Ukraine’s war cannot be just Europe’s war
An article in the April 25-26 edition of the Wall Street Journal began with the headline “The Ukraine War is Europe’s war now.”
“With Russia determined to continue its four-year invasion until it dominates its neighbor, and President Trump pulling back from Europe and focused on the Middle East,” the article said, “Ukraine finds itself reliant on the traditionally wary EU (European Union) in its war for survival.”
Although some nations and their people see beefed-up EU political and financial support as confirming the main premise of the April article, especially the blunt assessment contained in the headline, the Ukraine situation cries out for a “totality” viewpoint, one with history as the foundation.
If that is accomplished, the “verdict” will be that the Ukraine War cannot just be Europe’s war — that it must be a cooperative effort encompassing other right-thinking nations and people committed to trying to halt the hostilities.
And, up front, there is one main reality that must be accepted. It is that a tyrant’s appetite is insatiable and, beyond that, Russian President Vladimir Putin is a person fitting that description.
Putin isn’t a tyrant — at least not yet — to the extent of Germany’s Adolf Hitler in the 1930s and ’40s, whose aggression was a seed “planted” on behalf of World War II. Historical accounts tell us that Hitler invaded or occupied more than 20 countries, using annexation, military conquest and puppet governments as his tools before his insatiable lust for domination was halted.
Among his “victims” were Czechoslovakia, Poland, Austria, Belgium, Denmark, France and the Netherlands.
His goal was to overturn the territorial losses imposed on Germany at the end of World War I, and his first step was the reintegration of the coal-rich region Saarland that was separated from Germany at that war’s end and placed under an Anglo-French League of Nations mandate.
Turn the clock ahead to Russia’s invasion of Ukraine and Putin’s so-far-unsuccessful attempt to take total control of it — in large part unsuccessful because of military aid from the United States.
Would Putin be satisfied if he were successful regarding Ukraine? Not likely, and here’s evidence:
Putin wants to reverse post-Soviet Union “retreats” and achieve liberation of what he says are Russia’s historical lands — using military means, if necessary.

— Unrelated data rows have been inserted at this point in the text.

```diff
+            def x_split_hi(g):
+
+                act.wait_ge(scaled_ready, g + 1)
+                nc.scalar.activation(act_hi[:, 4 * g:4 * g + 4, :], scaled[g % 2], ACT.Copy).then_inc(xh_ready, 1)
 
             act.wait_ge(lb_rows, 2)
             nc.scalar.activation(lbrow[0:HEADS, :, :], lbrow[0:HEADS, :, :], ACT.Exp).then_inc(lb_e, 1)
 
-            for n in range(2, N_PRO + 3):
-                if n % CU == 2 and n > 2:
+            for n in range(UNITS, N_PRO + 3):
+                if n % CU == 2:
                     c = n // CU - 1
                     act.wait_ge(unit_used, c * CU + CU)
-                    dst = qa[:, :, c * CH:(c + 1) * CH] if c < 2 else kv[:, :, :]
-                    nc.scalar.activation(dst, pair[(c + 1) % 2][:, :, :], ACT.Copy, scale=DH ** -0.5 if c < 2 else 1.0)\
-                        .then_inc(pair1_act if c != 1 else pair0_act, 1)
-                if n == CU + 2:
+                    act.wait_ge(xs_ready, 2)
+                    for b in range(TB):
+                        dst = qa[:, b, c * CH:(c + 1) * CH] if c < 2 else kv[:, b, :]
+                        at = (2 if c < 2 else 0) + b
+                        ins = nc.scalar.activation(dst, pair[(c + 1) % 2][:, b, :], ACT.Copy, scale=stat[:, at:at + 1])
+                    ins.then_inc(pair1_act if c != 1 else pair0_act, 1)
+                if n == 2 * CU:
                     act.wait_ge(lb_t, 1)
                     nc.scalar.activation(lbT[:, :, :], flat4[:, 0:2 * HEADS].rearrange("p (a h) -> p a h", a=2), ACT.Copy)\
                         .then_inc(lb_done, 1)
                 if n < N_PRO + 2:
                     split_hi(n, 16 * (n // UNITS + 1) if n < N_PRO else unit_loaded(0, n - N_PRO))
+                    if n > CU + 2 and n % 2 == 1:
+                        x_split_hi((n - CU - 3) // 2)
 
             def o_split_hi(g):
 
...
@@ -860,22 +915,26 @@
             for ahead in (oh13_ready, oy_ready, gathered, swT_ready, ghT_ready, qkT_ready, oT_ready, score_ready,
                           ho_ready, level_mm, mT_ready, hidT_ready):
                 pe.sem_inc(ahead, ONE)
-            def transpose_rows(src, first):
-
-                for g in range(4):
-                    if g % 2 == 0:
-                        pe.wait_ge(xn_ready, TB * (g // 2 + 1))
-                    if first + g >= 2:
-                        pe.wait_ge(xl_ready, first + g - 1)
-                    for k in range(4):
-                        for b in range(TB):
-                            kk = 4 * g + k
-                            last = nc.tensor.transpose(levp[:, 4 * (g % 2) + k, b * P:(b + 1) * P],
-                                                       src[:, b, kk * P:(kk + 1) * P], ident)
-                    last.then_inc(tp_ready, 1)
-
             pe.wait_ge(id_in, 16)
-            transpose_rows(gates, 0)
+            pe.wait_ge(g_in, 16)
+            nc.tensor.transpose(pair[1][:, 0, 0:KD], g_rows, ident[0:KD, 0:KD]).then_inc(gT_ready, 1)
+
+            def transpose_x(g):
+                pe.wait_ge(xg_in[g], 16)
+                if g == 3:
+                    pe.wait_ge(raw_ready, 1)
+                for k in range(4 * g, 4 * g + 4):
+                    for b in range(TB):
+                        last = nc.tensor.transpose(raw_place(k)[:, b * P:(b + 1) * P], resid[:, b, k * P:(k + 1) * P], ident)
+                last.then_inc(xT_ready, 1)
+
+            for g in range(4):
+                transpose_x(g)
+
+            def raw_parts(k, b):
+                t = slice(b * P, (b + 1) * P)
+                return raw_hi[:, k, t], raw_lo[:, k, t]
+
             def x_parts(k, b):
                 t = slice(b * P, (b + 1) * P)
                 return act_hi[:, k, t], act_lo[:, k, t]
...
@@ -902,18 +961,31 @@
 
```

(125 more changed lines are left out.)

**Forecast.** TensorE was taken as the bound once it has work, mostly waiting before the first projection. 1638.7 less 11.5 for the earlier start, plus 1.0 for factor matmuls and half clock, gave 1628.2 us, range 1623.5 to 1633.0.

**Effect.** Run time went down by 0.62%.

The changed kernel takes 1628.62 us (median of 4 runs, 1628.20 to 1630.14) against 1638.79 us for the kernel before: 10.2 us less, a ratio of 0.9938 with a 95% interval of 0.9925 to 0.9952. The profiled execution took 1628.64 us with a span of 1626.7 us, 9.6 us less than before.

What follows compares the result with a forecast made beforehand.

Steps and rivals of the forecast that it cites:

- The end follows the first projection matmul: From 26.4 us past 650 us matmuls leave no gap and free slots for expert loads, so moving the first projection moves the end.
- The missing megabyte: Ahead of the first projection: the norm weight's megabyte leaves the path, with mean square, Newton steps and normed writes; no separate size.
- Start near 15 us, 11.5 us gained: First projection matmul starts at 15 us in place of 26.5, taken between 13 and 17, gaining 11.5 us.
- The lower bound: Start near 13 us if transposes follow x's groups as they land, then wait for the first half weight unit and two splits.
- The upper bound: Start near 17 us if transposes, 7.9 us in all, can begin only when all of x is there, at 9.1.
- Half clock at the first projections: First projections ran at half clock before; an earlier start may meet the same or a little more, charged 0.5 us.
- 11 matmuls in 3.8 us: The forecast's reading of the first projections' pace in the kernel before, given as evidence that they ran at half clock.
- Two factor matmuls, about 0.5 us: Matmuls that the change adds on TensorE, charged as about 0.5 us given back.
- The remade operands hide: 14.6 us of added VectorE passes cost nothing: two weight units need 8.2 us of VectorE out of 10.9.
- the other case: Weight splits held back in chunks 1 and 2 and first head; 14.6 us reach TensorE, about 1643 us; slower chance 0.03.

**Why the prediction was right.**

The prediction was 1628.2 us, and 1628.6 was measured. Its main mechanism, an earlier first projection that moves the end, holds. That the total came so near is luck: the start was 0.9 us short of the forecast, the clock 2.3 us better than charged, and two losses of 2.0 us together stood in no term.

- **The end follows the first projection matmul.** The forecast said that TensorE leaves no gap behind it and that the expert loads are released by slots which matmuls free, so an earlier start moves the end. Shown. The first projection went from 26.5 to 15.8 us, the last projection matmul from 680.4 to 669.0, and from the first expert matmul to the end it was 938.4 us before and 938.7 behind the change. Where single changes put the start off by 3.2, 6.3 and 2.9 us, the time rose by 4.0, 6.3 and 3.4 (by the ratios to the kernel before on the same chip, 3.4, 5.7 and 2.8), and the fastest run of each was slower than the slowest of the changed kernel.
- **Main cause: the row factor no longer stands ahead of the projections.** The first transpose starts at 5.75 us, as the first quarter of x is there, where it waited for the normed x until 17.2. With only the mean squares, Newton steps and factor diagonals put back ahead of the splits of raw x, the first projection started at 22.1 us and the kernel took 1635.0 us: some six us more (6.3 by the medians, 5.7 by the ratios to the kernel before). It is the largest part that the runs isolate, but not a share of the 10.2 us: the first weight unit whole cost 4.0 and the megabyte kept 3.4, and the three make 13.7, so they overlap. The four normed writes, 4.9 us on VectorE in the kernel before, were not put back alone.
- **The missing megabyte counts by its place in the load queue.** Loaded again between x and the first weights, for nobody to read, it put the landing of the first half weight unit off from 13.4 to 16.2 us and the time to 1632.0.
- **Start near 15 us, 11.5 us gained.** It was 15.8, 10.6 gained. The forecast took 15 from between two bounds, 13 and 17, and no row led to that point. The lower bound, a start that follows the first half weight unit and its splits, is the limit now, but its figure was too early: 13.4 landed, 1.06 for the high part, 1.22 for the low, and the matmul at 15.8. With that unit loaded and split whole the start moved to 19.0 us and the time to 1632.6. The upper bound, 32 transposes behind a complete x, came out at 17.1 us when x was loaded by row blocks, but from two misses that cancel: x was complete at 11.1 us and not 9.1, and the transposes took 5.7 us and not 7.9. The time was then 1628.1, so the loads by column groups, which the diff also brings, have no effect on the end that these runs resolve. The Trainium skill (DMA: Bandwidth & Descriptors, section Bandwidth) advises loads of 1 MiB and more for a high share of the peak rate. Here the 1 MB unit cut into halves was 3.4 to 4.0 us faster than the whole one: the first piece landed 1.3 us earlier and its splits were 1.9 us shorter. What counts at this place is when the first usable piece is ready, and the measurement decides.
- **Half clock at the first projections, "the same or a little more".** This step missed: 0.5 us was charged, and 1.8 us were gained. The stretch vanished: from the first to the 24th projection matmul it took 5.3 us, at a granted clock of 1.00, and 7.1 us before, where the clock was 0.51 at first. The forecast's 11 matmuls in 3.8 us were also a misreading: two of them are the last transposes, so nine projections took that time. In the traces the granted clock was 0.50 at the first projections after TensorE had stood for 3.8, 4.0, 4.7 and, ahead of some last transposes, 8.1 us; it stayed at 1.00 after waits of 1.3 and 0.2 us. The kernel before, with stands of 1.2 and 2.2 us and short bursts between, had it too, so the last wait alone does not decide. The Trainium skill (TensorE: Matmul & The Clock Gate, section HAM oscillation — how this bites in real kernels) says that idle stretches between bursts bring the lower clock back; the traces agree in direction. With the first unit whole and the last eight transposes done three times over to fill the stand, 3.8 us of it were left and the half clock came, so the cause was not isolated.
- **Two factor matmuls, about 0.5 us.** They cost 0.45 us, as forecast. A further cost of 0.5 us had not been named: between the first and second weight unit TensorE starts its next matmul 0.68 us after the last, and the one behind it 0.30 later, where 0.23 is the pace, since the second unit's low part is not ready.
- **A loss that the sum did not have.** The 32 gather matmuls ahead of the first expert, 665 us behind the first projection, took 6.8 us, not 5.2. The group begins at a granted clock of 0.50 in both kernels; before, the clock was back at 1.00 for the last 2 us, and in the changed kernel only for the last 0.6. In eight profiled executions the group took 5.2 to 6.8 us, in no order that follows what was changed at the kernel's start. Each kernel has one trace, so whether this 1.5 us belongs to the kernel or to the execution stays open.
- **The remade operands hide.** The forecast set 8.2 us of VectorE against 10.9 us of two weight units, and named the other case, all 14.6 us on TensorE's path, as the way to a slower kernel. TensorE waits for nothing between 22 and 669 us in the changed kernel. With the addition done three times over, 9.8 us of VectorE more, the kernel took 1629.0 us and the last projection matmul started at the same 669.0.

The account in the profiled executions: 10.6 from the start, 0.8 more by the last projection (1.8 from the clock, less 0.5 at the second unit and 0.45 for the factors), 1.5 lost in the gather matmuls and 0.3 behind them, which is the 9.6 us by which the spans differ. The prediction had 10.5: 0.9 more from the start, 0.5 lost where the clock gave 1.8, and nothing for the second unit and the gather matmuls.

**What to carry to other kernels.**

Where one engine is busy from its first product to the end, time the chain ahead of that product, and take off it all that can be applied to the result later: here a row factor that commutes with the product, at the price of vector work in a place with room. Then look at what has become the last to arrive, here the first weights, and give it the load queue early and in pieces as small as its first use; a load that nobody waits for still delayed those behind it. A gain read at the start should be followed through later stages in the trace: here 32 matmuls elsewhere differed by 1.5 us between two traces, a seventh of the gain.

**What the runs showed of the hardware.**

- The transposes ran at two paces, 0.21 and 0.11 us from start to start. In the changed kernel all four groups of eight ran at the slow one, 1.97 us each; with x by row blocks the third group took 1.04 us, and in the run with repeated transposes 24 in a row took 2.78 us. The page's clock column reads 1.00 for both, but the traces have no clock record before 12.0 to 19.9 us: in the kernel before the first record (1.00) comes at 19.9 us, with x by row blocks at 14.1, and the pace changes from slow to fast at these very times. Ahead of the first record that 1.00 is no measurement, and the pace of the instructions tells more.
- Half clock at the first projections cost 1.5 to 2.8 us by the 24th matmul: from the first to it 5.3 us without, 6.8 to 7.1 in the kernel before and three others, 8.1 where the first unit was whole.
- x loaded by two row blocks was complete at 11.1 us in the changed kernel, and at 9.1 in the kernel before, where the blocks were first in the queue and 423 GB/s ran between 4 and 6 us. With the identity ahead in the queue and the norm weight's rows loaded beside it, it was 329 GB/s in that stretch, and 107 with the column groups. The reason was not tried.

His post-Ukraine targets likely could be Poland, Estonia, Latvia, Lithuania, Finland or nations in Central Asia.
Ukrainian President Volodymyr Zelenskyy said on April 23, while on his way into a meeting with European leaders, that “during the war we need everything and everybody; we need the United States.”
Zelenskyy expressed concerns that the United States’ use of so much weaponry in the Middle East might be draining stocks that his nation needs.
This country provides aerial interceptors that Ukraine needs to shoot down Russian ballistic missiles. The U.S. also has been providing Ukraine’s military with battlefield intelligence.
Such capabilities Europe and the European Union are unable to replace.
Then there’s this sentence from the Journal’s April 25-26 report:
“Looking to the future, Europeans would rather see Russia tied down in Ukraine than threatening EU borders.”
But nationalist parties in France and Germany are calling for an end to funding for Ukraine, and any new effort for new EU money for Ukraine in 2027 will bump up against a French presidential election.
The past four years haven’t been good for Ukraine. Unfortunately, with a tyrant lurking, the situation in Ukraine and beyond could become much worse.